YOUR ASSIGNMENT | Please write out exactly the lines of the data below from the line holding "6. Does another" through the line holding "7. Fill of KA.", and leave out the rest.

DATA FOR THE TASK: Begin

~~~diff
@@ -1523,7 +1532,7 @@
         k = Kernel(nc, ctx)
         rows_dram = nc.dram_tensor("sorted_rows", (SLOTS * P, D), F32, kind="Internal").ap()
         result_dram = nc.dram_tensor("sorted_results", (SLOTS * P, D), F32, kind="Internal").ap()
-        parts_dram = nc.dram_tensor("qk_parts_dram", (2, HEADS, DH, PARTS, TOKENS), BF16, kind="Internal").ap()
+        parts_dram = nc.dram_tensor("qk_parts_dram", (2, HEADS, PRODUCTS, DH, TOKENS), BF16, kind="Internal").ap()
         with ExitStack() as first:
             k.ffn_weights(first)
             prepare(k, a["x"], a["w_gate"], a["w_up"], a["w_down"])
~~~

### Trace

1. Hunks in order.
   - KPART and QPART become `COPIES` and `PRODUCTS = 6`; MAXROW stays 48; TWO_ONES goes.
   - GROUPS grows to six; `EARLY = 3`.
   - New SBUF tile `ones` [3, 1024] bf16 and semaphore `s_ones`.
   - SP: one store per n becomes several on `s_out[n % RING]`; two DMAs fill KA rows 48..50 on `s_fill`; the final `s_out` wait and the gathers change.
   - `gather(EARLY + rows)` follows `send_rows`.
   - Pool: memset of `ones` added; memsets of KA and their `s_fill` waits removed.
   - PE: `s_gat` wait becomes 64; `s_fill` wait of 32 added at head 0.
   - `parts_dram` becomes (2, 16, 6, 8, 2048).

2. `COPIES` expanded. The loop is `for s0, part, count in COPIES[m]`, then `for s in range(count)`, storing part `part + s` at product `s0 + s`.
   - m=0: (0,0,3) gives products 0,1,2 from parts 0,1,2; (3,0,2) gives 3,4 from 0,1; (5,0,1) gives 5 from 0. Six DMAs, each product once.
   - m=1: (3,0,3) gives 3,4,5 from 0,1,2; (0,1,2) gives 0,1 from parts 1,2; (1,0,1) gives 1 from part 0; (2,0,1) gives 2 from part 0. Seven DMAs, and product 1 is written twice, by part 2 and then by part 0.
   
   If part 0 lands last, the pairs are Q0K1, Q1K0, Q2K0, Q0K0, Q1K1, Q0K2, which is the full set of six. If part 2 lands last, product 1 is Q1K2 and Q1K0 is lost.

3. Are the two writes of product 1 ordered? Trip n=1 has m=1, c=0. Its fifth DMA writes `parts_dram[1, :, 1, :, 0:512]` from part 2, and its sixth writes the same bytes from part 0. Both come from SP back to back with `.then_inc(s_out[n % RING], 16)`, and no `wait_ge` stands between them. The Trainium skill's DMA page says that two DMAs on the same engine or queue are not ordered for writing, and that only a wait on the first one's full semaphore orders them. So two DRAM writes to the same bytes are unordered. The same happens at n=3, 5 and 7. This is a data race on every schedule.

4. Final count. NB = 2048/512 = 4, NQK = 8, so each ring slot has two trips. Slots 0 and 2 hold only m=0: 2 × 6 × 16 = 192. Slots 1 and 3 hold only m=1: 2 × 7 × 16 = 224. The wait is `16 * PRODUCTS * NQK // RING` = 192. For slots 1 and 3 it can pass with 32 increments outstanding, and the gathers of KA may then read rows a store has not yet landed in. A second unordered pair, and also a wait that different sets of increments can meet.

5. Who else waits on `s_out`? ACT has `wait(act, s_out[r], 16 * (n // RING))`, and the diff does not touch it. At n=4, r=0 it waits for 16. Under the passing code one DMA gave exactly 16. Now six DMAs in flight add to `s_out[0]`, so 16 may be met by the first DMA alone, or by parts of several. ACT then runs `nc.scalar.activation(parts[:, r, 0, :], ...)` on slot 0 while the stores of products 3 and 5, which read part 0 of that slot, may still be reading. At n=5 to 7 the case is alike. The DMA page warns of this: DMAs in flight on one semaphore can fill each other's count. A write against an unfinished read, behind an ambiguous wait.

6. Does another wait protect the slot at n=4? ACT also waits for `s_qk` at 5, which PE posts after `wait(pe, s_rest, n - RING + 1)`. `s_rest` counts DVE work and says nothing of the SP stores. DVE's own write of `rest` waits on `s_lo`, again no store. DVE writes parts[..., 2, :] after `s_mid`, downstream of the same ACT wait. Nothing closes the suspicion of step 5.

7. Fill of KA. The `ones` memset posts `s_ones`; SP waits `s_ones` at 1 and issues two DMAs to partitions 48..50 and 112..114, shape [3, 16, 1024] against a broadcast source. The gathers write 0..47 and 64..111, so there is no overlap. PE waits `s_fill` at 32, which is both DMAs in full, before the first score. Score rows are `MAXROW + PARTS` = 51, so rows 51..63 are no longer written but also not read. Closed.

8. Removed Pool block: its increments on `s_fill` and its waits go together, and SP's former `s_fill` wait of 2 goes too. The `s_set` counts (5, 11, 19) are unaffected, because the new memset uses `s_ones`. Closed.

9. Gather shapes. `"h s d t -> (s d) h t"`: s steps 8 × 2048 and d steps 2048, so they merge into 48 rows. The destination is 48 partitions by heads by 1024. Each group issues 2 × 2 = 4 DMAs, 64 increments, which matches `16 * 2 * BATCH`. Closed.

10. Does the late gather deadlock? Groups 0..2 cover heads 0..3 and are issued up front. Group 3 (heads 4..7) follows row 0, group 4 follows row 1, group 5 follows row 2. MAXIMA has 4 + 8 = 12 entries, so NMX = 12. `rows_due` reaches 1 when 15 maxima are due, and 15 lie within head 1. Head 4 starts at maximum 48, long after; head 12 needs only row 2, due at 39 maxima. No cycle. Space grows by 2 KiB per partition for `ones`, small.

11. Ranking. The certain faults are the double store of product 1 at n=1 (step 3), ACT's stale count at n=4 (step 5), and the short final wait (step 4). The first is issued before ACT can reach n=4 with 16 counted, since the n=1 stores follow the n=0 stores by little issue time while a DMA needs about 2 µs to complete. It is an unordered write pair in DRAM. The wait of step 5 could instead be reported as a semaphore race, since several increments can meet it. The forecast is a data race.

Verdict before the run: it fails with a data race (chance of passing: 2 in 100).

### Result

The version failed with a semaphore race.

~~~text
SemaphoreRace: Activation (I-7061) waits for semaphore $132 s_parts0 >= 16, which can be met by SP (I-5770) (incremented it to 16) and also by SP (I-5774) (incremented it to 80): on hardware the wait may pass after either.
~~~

DATA FOR THE TASK: End
DATA FOR THE TASK: Begin

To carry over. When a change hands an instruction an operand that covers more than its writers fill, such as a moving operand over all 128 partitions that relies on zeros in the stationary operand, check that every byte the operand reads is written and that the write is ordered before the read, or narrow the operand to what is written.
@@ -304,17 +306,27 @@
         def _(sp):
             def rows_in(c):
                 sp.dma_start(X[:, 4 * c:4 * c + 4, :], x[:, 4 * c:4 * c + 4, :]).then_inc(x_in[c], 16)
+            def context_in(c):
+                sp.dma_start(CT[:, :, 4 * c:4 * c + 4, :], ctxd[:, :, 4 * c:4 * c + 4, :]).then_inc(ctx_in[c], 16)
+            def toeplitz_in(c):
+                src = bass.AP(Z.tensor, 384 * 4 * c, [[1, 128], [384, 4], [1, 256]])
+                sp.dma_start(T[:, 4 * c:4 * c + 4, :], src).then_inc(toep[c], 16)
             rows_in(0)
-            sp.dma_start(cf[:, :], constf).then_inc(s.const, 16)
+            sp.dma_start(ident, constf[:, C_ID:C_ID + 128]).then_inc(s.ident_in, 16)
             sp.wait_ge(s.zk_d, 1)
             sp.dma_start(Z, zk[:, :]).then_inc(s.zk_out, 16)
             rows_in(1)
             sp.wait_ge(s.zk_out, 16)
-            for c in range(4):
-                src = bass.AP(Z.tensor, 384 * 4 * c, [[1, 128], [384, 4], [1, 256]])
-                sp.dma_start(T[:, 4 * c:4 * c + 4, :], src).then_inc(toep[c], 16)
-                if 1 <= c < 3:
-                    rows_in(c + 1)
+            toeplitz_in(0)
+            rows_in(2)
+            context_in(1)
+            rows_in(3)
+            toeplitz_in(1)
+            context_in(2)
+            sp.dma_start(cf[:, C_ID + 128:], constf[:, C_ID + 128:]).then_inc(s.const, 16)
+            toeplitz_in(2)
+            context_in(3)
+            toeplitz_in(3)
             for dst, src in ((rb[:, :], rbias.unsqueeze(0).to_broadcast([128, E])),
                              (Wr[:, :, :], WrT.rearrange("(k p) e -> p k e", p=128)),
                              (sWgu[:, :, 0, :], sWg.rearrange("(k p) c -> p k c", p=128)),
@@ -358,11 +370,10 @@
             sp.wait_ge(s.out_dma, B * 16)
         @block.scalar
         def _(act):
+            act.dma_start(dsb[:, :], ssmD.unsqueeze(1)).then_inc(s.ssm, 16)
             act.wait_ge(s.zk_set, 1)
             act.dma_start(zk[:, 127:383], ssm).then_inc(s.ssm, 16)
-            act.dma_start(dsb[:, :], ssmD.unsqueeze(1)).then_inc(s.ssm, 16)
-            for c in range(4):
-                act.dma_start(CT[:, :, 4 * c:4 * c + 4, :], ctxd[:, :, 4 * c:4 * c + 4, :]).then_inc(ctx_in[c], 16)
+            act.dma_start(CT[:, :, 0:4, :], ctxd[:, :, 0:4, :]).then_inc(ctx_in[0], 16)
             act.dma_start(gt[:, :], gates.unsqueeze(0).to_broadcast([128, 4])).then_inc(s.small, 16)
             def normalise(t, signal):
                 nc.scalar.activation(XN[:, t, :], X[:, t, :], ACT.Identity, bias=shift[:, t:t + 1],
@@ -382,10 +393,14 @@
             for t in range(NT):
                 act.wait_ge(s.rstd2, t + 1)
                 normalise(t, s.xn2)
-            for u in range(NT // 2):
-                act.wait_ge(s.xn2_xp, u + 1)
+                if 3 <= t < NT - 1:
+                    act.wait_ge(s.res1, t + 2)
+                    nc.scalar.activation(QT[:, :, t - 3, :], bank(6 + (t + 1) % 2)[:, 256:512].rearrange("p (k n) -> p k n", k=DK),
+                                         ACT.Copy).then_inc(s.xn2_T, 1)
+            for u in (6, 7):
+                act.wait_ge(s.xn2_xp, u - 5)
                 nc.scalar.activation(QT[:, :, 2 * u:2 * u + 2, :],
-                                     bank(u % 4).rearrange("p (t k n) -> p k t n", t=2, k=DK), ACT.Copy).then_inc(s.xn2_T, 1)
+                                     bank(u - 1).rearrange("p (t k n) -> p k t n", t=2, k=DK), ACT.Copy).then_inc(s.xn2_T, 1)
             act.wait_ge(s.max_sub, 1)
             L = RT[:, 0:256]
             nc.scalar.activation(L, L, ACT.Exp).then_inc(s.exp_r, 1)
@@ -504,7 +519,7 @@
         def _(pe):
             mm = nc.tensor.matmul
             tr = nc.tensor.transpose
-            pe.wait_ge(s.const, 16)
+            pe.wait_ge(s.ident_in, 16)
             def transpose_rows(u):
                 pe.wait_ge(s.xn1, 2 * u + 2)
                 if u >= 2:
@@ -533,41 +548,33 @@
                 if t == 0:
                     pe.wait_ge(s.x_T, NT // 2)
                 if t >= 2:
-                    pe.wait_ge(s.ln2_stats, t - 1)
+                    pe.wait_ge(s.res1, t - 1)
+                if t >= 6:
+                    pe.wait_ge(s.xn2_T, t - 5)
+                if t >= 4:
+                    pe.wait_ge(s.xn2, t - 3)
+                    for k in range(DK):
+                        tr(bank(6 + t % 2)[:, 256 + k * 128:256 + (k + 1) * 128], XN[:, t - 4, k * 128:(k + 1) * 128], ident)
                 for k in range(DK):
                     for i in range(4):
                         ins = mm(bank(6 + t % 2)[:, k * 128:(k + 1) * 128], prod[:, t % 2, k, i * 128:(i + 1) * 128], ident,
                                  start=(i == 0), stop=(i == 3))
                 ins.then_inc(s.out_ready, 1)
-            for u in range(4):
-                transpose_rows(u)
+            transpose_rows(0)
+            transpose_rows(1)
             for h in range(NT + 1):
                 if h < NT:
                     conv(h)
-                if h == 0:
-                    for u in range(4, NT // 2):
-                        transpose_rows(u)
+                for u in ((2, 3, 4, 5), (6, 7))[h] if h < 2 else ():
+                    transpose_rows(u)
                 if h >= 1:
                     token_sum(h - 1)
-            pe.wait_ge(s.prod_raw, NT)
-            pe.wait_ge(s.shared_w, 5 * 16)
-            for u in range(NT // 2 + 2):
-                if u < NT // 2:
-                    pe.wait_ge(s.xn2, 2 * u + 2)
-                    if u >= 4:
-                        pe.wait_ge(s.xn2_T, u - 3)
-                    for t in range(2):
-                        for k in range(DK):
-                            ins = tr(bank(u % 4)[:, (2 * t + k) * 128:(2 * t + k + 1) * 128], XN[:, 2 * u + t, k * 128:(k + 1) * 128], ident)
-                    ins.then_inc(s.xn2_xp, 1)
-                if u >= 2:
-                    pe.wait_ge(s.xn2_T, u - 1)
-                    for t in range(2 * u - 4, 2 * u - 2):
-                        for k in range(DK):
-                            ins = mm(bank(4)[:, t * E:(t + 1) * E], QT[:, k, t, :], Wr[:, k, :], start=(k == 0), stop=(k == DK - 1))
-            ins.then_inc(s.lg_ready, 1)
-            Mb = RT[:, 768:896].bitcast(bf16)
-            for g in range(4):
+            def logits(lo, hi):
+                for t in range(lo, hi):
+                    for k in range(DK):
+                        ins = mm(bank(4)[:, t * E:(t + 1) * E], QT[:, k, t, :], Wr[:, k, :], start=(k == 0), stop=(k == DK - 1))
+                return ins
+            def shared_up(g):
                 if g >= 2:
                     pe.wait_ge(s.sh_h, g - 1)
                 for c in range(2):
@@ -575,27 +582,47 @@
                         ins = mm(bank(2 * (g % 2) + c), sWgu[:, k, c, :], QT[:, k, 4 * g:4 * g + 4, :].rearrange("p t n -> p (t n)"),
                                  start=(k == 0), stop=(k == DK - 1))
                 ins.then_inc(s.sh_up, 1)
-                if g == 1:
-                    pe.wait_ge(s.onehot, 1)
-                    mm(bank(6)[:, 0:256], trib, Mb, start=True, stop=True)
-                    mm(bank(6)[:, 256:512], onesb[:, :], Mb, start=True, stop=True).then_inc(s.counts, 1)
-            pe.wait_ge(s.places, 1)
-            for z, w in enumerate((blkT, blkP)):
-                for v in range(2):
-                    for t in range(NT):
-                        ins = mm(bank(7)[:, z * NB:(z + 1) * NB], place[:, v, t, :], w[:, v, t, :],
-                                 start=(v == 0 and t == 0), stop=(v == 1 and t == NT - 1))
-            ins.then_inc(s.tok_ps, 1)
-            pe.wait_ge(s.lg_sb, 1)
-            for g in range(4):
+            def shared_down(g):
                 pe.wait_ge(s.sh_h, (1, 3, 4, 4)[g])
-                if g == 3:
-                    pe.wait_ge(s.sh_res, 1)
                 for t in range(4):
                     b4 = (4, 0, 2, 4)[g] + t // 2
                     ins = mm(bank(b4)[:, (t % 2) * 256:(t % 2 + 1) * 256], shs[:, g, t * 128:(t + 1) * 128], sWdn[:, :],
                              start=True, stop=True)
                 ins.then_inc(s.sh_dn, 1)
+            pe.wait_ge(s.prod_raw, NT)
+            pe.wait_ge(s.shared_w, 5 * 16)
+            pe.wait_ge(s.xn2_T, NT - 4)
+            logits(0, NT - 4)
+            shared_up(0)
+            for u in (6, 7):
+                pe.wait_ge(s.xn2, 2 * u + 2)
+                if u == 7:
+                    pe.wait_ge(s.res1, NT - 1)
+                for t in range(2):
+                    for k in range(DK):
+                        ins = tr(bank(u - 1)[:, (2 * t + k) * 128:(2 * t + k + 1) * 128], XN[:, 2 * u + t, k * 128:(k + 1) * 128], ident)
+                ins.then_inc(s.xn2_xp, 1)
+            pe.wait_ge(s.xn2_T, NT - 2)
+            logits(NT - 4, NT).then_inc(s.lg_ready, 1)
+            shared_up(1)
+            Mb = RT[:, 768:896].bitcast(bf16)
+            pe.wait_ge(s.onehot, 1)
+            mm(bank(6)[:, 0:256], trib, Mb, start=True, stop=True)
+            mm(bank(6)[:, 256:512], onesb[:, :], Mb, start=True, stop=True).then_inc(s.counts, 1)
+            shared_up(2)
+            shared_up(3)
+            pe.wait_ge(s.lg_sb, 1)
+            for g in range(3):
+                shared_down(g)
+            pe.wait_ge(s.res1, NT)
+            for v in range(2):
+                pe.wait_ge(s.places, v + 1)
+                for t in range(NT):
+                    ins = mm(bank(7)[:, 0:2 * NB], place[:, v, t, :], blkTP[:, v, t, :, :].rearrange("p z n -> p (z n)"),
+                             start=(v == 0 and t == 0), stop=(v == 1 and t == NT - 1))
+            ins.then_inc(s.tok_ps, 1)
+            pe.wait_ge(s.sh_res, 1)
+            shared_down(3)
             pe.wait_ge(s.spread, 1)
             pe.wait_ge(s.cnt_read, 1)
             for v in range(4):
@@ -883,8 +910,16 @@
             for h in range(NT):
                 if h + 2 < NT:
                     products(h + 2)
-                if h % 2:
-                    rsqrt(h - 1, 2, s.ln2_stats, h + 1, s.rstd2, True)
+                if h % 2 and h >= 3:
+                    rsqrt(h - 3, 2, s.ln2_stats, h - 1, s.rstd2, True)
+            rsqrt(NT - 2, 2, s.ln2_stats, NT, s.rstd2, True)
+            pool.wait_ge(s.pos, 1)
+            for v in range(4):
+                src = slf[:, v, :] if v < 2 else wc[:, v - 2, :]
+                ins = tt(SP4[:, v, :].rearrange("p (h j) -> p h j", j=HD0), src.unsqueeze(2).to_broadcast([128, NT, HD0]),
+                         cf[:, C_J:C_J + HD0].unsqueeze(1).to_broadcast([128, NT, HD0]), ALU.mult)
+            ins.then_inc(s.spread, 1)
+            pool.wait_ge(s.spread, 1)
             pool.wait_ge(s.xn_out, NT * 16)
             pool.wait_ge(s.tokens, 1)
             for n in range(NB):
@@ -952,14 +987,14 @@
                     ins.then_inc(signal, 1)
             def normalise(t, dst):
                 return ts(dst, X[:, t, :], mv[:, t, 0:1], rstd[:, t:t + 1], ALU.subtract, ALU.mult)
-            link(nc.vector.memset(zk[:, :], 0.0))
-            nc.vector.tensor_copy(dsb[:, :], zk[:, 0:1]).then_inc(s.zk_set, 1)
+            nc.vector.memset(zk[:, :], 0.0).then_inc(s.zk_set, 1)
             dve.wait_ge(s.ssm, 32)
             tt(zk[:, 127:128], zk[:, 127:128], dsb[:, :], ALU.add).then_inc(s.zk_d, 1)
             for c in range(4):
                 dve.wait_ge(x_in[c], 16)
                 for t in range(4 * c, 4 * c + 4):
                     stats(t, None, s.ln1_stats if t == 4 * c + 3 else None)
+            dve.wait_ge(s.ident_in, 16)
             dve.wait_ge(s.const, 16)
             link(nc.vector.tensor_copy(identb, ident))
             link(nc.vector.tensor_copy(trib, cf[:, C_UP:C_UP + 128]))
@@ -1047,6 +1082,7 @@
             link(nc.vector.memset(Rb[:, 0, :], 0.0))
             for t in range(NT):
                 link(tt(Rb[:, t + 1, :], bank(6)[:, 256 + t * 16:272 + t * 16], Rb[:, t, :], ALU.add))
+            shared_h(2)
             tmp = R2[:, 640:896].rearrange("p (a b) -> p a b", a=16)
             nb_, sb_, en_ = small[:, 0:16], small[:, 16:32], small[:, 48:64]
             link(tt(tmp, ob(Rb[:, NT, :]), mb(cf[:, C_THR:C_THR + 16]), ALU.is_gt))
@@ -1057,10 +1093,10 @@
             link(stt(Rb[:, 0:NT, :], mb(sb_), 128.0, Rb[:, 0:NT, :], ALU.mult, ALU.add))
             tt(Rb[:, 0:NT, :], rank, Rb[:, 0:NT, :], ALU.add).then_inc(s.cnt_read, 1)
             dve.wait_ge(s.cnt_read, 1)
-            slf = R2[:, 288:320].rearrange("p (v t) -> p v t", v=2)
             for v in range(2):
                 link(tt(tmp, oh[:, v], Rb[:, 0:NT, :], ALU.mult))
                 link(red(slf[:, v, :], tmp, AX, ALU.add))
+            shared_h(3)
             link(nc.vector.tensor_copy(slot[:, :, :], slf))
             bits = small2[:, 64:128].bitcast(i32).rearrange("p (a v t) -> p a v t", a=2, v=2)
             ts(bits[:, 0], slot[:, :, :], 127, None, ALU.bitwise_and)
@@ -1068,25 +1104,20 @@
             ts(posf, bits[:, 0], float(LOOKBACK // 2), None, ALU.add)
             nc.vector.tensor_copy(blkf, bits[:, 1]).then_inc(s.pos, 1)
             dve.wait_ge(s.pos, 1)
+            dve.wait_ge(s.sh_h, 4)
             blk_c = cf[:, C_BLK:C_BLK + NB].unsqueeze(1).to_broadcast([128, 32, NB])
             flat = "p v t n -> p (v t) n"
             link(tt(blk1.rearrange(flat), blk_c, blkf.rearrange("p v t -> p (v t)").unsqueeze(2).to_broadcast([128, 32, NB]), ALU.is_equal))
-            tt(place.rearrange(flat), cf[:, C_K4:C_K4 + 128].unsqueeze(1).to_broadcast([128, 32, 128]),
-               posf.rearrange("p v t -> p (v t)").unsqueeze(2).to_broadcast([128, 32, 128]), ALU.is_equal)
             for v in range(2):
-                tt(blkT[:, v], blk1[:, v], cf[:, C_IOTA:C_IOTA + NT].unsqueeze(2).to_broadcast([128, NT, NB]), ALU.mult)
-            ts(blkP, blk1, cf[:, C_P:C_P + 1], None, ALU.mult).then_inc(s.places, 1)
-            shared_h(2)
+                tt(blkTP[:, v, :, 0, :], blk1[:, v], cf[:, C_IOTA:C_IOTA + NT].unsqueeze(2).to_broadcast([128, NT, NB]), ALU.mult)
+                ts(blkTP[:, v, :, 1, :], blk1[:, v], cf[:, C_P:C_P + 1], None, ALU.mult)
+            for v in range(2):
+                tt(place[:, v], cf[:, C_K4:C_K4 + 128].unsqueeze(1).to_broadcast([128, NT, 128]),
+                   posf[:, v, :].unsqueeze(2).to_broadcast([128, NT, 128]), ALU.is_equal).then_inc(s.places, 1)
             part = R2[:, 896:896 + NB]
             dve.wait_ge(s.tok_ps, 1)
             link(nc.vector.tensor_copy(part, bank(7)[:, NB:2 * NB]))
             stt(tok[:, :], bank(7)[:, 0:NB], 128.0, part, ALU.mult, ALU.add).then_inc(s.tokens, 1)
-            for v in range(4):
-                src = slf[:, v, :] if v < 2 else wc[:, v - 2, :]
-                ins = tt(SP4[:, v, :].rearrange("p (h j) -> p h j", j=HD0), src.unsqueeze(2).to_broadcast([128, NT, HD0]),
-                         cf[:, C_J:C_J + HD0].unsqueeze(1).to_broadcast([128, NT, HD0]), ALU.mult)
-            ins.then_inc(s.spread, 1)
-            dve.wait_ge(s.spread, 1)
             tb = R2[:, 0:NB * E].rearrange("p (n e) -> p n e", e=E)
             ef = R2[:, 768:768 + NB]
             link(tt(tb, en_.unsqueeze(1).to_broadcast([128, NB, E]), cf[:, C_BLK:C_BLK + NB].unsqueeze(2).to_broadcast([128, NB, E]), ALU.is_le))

DATA FOR THE TASK: End

RESULT OF THIS TASK |
6. Does another wait protect the slot at n=4? ACT also waits for `s_qk` at 5, which PE posts after `wait(pe, s_rest, n - RING + 1)`. `s_rest` counts DVE work and says nothing of the SP stores. DVE's own write of `rest` waits on `s_lo`, again no store. DVE writes parts[..., 2, :] after `s_mid`, downstream of the same ACT wait. Nothing closes the suspicion of step 5.

7. Fill of KA. The `ones` memset posts `s_ones`; SP waits `s_ones` at 1 and issues two DMAs to partitions 48..50 and 112..114, shape [3, 16, 1024] against a broadcast source. The gathers write 0..47 and 64..111, so there is no overlap. PE waits `s_fill` at 32, which is both DMAs in full, before the first score. Score rows are `MAXROW + PARTS` = 51, so rows 51..63 are no longer written but also not read. Closed.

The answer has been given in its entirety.